Der Eumundi-Market strotzt nur so von Ständen mit handgearbeiteten Artikeln aller Art und Materialien. Ein Sündenpfuhl für kreative Gedankenspiele... und es ist besser, man lässt sowohl das Geld als auch die Kreditkarte zu Hause, an sonsten könnte es leicht passieren, dass das Auto bei der Heimfahrt aus allen Nähten platzt! Und es wär zudem auch besser, wenn man in den Fotoapparat auch ne Speicherkarte einsetzt - sonst braucht man sich nicht zu wundern, wenn auf einmal die Kapazität ausgereizt ist, weil die Festplatte der Kamera einfach nicht so viel Volumen hat... ;-)

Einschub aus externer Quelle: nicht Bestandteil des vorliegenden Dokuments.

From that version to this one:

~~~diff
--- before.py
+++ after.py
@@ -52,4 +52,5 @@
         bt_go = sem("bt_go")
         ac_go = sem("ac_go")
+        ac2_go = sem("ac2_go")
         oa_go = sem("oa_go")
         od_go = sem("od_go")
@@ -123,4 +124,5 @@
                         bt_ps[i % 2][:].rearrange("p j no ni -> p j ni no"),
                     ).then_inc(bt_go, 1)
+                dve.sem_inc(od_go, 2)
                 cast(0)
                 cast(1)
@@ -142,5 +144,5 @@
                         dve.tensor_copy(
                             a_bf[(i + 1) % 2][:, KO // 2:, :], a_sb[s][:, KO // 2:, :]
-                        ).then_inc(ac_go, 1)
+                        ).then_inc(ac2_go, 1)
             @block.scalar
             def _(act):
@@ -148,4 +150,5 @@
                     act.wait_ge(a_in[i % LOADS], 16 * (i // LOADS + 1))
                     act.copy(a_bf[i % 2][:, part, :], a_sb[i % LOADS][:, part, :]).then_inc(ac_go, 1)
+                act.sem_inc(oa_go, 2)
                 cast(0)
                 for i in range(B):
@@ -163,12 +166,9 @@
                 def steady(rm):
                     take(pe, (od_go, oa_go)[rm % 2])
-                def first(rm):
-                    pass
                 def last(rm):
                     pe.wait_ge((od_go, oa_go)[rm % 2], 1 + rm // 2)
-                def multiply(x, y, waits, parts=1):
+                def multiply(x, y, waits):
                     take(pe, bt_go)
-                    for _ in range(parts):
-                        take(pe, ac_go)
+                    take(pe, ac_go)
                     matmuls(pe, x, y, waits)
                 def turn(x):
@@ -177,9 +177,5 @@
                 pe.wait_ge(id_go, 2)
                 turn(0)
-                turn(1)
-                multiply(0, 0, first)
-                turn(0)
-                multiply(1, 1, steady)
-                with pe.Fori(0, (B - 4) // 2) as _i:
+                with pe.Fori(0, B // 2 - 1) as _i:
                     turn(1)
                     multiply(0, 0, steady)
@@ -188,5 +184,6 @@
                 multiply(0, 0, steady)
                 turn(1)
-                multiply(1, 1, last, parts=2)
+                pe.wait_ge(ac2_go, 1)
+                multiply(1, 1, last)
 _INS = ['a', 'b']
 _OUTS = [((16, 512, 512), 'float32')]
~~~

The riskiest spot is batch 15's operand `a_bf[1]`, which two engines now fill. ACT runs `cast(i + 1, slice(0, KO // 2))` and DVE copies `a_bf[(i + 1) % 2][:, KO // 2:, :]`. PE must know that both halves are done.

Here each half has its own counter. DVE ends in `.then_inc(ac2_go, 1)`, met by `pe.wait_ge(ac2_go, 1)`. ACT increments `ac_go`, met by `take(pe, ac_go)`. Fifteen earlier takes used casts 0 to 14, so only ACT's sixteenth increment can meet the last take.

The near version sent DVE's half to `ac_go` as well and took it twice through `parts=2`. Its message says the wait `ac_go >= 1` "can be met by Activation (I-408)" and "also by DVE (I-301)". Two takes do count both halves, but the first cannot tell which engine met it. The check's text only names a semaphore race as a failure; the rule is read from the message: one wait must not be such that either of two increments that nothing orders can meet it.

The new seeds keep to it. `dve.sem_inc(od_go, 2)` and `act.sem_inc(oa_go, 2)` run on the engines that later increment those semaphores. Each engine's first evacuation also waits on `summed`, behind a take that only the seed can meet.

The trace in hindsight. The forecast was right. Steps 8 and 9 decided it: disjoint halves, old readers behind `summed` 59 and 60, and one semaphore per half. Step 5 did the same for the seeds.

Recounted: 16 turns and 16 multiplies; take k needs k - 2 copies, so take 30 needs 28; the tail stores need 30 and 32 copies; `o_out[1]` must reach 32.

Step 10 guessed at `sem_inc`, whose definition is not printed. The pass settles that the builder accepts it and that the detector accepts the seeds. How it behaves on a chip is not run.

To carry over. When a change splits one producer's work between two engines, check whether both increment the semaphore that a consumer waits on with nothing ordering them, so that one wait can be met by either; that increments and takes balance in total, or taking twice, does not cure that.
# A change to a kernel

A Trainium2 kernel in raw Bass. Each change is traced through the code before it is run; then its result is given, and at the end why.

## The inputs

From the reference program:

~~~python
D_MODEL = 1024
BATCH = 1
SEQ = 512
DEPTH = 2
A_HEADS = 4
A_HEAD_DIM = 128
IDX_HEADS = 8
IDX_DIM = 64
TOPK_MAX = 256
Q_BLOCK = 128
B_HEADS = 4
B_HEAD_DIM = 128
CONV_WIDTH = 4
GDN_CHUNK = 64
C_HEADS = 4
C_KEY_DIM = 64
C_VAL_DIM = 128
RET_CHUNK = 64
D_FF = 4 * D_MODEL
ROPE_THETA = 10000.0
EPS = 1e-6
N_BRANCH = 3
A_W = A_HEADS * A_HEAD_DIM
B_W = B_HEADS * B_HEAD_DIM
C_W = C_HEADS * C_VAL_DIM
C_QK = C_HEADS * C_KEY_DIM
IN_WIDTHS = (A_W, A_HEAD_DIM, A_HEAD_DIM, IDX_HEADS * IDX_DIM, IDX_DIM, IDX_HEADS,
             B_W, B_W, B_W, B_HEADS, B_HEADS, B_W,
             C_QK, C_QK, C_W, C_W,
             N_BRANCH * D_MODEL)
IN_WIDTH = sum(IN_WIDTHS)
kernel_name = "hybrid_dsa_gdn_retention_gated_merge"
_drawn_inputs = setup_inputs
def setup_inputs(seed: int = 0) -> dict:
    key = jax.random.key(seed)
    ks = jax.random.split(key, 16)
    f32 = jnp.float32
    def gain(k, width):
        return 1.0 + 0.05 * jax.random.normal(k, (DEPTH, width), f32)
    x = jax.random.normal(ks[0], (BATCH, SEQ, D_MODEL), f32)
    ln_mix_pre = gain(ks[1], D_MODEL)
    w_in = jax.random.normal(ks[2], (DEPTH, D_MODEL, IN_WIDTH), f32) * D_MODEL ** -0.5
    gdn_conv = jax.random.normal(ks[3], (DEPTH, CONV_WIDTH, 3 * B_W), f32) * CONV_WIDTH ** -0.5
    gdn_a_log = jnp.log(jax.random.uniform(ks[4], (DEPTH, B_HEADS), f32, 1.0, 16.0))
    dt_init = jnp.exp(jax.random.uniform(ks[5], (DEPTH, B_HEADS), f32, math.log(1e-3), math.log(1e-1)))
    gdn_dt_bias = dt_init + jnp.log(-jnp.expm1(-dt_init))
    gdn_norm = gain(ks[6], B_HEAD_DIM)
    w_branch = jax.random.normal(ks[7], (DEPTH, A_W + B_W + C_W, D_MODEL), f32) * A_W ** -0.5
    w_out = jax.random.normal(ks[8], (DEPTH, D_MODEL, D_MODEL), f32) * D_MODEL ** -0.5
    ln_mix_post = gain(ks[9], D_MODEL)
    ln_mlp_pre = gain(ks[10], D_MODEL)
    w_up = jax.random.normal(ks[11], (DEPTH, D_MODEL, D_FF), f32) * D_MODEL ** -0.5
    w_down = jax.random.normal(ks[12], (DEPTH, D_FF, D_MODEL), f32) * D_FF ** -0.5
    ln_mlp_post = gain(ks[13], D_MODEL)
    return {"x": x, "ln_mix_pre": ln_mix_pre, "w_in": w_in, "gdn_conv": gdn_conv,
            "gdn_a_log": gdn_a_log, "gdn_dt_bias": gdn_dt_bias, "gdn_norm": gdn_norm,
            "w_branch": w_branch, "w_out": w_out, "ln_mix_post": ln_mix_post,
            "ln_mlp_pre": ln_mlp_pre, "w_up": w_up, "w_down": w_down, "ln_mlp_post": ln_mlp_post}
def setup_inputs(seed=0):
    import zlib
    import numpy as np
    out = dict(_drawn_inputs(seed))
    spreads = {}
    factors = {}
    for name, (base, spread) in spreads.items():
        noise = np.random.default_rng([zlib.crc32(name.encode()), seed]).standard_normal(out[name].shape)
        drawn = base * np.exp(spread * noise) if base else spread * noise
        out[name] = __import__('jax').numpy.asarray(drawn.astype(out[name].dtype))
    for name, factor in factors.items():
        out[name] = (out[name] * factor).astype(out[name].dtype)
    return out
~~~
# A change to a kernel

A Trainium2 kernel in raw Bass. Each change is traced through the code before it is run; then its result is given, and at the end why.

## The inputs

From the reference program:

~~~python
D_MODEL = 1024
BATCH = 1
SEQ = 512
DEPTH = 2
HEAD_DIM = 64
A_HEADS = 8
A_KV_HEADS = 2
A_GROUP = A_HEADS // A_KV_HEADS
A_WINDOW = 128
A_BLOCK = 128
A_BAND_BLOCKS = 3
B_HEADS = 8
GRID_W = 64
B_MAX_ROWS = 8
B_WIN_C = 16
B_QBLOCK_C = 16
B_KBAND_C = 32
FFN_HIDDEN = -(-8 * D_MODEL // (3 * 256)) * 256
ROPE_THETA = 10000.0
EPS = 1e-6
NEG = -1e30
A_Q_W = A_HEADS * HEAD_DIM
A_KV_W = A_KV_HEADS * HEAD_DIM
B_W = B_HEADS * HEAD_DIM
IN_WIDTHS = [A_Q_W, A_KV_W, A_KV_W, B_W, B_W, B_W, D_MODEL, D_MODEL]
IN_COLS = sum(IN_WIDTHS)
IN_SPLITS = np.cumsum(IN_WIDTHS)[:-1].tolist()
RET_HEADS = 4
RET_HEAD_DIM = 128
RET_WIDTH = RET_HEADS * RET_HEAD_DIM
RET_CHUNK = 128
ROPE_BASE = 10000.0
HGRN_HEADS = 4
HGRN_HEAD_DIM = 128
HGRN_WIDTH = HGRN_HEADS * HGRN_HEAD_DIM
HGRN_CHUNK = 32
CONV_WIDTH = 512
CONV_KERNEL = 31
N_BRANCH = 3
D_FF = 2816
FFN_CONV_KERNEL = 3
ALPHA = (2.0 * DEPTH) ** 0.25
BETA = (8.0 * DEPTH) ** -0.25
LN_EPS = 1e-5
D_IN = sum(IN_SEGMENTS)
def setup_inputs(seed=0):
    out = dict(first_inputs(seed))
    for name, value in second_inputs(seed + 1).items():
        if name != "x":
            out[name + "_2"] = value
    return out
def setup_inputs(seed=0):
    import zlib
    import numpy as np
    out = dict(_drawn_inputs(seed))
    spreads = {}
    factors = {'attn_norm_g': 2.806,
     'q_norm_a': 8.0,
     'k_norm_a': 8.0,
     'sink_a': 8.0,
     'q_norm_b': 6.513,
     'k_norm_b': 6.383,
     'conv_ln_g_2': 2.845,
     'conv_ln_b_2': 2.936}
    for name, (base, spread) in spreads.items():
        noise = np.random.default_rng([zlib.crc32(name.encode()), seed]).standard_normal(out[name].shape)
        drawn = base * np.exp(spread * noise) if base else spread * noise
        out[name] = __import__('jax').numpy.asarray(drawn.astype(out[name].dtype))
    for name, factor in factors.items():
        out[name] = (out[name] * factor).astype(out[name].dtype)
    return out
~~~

Optisch passendes Schuhwerk ist enorm wichtig, wenn man Konfekt kauft oder verkauft ... ;-)
und nasse Füße bekommt man darin auch nicht, sofern man sich entschließen kann, diese Schmuckstücke auch zu tragen.


Ein letzter Blick auf einen der Didgerrido-Stände - und dann entschließen wir uns, in Richtung Küste nach Noosa zu fahren.

Es ist schon seit 2 Tagen eher "mieses" Wetter, es regnet immer mal wieder. Aber zum Glück nie da, wo wir uns grad aufhalten. Und so hat erreichen wir auch Noosa-Heads erst NACH dem Regen...

Keine Ahnung, ob es hier öfters einen Stromausfall gibt - auf jeden Fall scheint dieser große Kerzenleuchter in der Shopping-Meile von Noosa-Heads ziemlich oft benutzt zu werden.


Ein entspannter kurzer Strandbesuch rundet den heutigen Tag ab, morgen steht Brisbane (Multikulti-Musik-Festival im Roma-Street-Parkland) auf dem Kalender.

Sonntag, 5. Oktober 2008

Und wieder ist Sonntag (meine Güte, die Zeit rast...).

Es versprach ein heißer Tag zu werden. Also haben wir früh um 8 die
Flucht in Richtung Strand ergriffen. Bewaffnet mit Kühlbox, Pascals Board und guter Laune gings nach Bribie Island. Der Küstenstreifen in Woorim war um die Zeit noch recht leer, das Wasser hatte lauschige 22°. Also rein in die Fluten. Pascal mit seinem Board (der erste Wellentest) und wir mit Genuss ;-)


Gegen 1 ergriffen wir dann die Flucht zurück zur Basis. Es wurde uns zu voll - und zu windig. Unsere Hüte machten sich selbständig, ausserdem meldete sich der Mittagshunger. Also alles rein ins Auto, eine Familien-Packung Fish & Chips geholt und ab an die Kanal-Seite der Insel. Dort war das Wasser ruhig, es wehte nur eine laue Brise und wir ließen den Ausflug in aller Ruhe ausklingen...

Morgen beginnt für Pascal wieder die Schule, jetzt wird bis zu den Sommer- (Weihnachts-) Ferien durchgezogen. Ich fange am Mittwoch mit meinem Englischkurs an, freue mich schon richtig drauf ... und Simon hat sich für seine berufliche Zukunft für diese Woche auch einiges vorgenommen. Wir werden näheres verraten, wenn wir alles in trockenen Tüchern haben. Über ungelegte Eier soll man ja nicht reden, sonst werden sie faul :-)

Liebe Grüße einmal um den halben Erdball an alle frierenden Leser inner- und ausserhalb der Familie. Wir hoffen, mit unseren Bildern können wir Euch auch ein bisschen Wärme rüber schicken!